Problem description
Report how many lines below contain the word "needs", giving the number and no other words.
==== The data
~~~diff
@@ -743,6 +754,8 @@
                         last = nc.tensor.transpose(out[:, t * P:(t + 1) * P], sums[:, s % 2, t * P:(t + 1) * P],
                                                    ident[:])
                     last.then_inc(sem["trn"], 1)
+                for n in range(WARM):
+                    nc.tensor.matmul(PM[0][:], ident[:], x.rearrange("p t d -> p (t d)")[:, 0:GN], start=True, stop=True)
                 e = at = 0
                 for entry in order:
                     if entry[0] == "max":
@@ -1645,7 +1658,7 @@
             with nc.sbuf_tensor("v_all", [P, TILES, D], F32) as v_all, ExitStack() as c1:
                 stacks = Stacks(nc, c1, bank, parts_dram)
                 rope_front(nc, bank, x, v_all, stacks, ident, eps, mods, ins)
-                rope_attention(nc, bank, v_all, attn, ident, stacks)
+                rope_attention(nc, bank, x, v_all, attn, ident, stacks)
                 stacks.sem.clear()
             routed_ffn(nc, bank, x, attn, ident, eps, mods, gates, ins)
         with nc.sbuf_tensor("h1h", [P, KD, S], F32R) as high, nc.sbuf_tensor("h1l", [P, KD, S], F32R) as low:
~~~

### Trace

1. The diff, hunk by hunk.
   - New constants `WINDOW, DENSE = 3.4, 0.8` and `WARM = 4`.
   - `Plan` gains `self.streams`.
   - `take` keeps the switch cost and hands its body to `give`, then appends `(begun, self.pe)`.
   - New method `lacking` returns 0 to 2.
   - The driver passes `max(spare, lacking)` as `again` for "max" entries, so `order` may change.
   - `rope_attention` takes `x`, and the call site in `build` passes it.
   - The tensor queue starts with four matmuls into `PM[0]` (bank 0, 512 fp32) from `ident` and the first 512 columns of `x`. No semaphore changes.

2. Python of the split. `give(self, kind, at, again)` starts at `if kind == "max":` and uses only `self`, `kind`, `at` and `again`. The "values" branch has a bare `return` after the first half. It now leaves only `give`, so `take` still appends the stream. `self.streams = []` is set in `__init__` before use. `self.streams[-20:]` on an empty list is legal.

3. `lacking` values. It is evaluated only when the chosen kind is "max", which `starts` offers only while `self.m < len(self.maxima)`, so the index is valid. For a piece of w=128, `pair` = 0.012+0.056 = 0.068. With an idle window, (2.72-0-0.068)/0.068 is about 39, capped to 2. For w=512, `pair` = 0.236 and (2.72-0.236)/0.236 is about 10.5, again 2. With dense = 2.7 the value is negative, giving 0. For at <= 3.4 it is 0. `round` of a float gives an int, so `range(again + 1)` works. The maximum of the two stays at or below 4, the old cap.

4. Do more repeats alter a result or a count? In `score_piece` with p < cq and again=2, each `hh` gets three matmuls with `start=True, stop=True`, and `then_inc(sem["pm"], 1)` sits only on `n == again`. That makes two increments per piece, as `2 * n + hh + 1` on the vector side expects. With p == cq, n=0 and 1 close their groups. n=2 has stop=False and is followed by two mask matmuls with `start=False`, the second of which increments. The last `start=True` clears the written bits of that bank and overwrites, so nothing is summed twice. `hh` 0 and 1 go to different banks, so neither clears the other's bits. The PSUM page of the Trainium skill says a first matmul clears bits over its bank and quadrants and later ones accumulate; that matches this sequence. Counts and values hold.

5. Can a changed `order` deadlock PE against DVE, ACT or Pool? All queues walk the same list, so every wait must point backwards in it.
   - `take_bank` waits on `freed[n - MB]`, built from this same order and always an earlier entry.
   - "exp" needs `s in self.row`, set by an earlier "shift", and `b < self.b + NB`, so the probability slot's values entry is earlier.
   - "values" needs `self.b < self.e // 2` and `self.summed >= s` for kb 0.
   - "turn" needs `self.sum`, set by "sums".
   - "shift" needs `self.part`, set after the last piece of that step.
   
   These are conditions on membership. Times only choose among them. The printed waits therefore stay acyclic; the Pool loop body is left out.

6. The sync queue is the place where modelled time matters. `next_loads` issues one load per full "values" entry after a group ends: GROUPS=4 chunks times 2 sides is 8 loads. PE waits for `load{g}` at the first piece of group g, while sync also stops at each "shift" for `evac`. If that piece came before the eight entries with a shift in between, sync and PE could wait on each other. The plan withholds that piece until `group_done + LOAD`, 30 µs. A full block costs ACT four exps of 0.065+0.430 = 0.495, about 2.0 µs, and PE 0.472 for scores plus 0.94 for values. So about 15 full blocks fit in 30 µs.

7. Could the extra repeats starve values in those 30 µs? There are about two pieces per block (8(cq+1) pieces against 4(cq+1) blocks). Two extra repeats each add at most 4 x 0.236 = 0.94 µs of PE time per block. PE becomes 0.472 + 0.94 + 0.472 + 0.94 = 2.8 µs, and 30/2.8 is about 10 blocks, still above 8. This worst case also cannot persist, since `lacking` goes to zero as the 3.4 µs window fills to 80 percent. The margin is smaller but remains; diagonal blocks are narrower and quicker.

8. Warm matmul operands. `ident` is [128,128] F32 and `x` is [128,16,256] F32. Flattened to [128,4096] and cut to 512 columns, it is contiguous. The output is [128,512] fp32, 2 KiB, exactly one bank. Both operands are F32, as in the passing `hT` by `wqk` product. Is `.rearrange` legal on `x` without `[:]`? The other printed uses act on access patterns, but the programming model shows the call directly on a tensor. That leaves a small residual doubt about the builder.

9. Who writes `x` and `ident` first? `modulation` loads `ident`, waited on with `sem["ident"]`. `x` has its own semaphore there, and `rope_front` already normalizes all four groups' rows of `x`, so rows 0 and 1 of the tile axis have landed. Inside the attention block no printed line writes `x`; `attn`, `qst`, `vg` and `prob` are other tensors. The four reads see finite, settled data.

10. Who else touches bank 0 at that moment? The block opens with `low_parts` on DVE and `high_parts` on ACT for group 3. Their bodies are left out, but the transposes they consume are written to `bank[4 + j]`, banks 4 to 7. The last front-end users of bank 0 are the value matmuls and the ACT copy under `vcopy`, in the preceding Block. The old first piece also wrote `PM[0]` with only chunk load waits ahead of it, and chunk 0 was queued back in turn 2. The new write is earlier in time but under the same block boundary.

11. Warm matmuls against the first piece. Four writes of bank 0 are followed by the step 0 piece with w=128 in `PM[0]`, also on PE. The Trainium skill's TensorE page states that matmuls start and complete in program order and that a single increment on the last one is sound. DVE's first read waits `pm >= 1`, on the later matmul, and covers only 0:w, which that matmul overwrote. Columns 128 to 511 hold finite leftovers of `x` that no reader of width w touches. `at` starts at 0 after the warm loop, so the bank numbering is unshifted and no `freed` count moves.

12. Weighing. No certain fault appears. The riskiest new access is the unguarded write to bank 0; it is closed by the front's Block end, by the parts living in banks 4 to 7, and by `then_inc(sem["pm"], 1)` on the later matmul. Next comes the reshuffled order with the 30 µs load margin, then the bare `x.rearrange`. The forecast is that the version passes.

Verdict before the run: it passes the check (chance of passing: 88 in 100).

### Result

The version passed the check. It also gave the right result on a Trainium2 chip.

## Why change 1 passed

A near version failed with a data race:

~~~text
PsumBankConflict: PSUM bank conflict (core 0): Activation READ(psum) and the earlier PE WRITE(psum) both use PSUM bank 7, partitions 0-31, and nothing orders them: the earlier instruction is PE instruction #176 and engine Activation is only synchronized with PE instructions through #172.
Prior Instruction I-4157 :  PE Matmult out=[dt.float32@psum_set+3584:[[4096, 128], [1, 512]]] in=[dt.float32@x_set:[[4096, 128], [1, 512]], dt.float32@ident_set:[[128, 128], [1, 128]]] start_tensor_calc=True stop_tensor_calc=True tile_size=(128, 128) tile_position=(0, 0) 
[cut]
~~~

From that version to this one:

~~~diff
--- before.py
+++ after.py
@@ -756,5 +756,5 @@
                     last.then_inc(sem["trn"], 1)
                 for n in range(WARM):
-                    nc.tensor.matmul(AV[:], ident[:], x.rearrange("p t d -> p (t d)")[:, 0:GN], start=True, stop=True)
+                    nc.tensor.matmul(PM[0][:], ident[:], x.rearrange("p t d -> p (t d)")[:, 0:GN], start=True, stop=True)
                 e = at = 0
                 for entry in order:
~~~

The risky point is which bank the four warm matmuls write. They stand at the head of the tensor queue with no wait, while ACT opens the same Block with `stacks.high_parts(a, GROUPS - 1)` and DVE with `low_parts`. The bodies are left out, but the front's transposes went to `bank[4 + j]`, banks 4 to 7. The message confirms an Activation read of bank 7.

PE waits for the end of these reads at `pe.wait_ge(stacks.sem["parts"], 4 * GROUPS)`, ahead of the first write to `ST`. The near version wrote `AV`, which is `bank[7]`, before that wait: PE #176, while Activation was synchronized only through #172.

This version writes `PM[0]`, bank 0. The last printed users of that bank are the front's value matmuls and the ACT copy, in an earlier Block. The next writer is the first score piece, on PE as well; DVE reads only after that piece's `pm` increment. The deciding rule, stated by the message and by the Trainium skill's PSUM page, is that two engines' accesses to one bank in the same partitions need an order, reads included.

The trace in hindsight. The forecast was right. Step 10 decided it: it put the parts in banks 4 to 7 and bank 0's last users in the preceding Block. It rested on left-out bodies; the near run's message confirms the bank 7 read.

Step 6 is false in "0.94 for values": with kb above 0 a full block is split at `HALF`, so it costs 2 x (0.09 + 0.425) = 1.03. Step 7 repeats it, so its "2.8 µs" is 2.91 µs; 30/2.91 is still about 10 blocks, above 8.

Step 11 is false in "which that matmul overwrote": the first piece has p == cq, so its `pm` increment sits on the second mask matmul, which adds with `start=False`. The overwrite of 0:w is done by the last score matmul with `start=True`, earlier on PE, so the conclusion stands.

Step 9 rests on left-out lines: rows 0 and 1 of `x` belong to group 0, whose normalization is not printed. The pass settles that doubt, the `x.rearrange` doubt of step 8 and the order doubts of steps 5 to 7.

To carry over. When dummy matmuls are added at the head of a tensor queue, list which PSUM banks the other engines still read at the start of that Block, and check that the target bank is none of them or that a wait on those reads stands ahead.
========
Exercise response
4